1. Nombre d'agents gérés par l'établissement, les catégories du personnel et les particularités de leur statut par rapport au droit commun du droit du travail ?

EDF GDF comptent 139.113 agents statutaires et 600 agents non statutaires (essentiellement des personnes ne remplissant pas les conditions d'âge ou de nationalité fixées par le statut en matière d'embauche).

Les agents statutaires sont 115.000 à EDF et 24.000 à Gaz De France.

Les entreprises ont compté jusqu'à 153.000 agents statutaires en 1995. La décroissance des effectifs est régulière depuis cette époque. L'accord récemment signé sur le passage à 35 heures devrait se traduire par une augmentation des effectifs pour les 3 prochaines années.

Les agents sont répartis en 3 collèges (exécution, maîtrise et cadres) :

- exécution : 28%

- maîtrise : 52%

- cadres : 20%

Le personnel d'EDF, comme celui du Gaz de France et des entreprises du secteur électrique et gazier non nationalisées, est soumis à un statut approuvé par le décret n°46-1541 du 22 juin 1946 pris en application de la loi de nationalisation n°46-628 du 8 avril 1946.

Le statut prévoit des dispositions particulières en ce qui concerne notamment la retraite, les oeuvres sociales, les institutions représentatives du personnel et la procédure disciplinaire.

Ce texte a été complété par de nombreuses décisions de la Direction et des accord collectifs.

Le statut ne prévoit aucune disposition sur la grève.

Cependant, une réglementation spécifique, issue de notes prises par les directeurs des deux grandes directions opérationnelles d'EDF, la Direction de la production et du transport (note " Bénat " du 27 octobre 1989) et la Direction de la distribution (note " Daurès " du 10 octobre 1990), vise à assurer la continuité du service public en cas de grève (sur le contenu de ces notes cf. fiche " l'organisation de l'entreprise en matière de gestion des conflits collectifs de travail ").

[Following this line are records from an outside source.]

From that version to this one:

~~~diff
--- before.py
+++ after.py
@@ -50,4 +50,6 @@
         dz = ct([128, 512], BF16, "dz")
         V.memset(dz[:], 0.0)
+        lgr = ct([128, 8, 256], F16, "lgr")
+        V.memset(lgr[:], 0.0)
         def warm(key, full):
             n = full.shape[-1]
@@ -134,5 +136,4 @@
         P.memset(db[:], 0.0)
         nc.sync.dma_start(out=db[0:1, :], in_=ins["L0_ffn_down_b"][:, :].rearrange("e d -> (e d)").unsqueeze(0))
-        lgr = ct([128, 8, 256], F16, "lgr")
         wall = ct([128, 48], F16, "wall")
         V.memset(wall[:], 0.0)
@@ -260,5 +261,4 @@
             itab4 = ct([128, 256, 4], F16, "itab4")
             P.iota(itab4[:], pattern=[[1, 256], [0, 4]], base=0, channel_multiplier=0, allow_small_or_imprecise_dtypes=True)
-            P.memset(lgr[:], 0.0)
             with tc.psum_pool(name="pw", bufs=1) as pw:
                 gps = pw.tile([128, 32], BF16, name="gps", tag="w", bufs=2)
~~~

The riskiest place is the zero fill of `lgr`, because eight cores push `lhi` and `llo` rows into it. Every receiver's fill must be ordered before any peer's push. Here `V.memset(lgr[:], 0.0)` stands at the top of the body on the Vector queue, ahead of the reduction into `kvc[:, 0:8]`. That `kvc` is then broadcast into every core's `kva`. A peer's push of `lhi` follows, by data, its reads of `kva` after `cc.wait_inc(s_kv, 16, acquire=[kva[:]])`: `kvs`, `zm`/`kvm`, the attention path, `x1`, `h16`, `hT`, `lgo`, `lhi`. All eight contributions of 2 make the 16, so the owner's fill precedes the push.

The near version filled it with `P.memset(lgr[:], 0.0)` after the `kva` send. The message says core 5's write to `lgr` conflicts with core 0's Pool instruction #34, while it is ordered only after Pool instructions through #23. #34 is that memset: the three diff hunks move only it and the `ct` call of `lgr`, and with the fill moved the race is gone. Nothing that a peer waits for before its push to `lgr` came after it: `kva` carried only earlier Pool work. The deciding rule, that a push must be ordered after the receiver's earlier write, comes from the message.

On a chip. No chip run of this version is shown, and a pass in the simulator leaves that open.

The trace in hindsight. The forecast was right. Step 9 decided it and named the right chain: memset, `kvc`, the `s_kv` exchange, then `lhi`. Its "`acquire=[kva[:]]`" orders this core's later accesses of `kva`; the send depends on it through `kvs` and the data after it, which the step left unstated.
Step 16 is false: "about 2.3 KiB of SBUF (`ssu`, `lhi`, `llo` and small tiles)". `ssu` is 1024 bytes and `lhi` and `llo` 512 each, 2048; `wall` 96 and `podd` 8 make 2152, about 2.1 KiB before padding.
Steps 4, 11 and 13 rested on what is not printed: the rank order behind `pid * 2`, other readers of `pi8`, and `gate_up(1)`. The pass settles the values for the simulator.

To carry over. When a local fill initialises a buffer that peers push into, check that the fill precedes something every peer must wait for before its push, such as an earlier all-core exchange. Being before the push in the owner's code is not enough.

Par arrêt du 17 mars 1997, le Conseil d'Etat a considéré que les nécessités de l'ordre public justifiaient cette réglementation.

En outre, s'agissant des activités nucléaires de l'entreprise, la loi du 25 juillet 1980 (loi n° 80.572, J.O. 26 juillet 1980) intervenue à la suite d'un amendement déposé par M.GIRAUD s'applique. Au terme de l'article 6 de cette loi, " la violation intentionnelle par des personnes physiques ou morales intervenant à quelque titre que ce soit dans les établissements où sont détenues des matières nucléaires (...), des lois et règlements et instructions de l'exploitant ou de ses délégués constitue, lorsqu'elle est susceptible de mettre en cause la sûreté nucléaire des installations, la protection des matières nucléaires ou la sécurité des personnes et des biens, une faute lourde ". L'amendement " Giraud " prévoit une procédure disciplinaire exceptionnelle qui a été mise en oeuvre à EDF à deux reprises lors des grèves de décembre 1995.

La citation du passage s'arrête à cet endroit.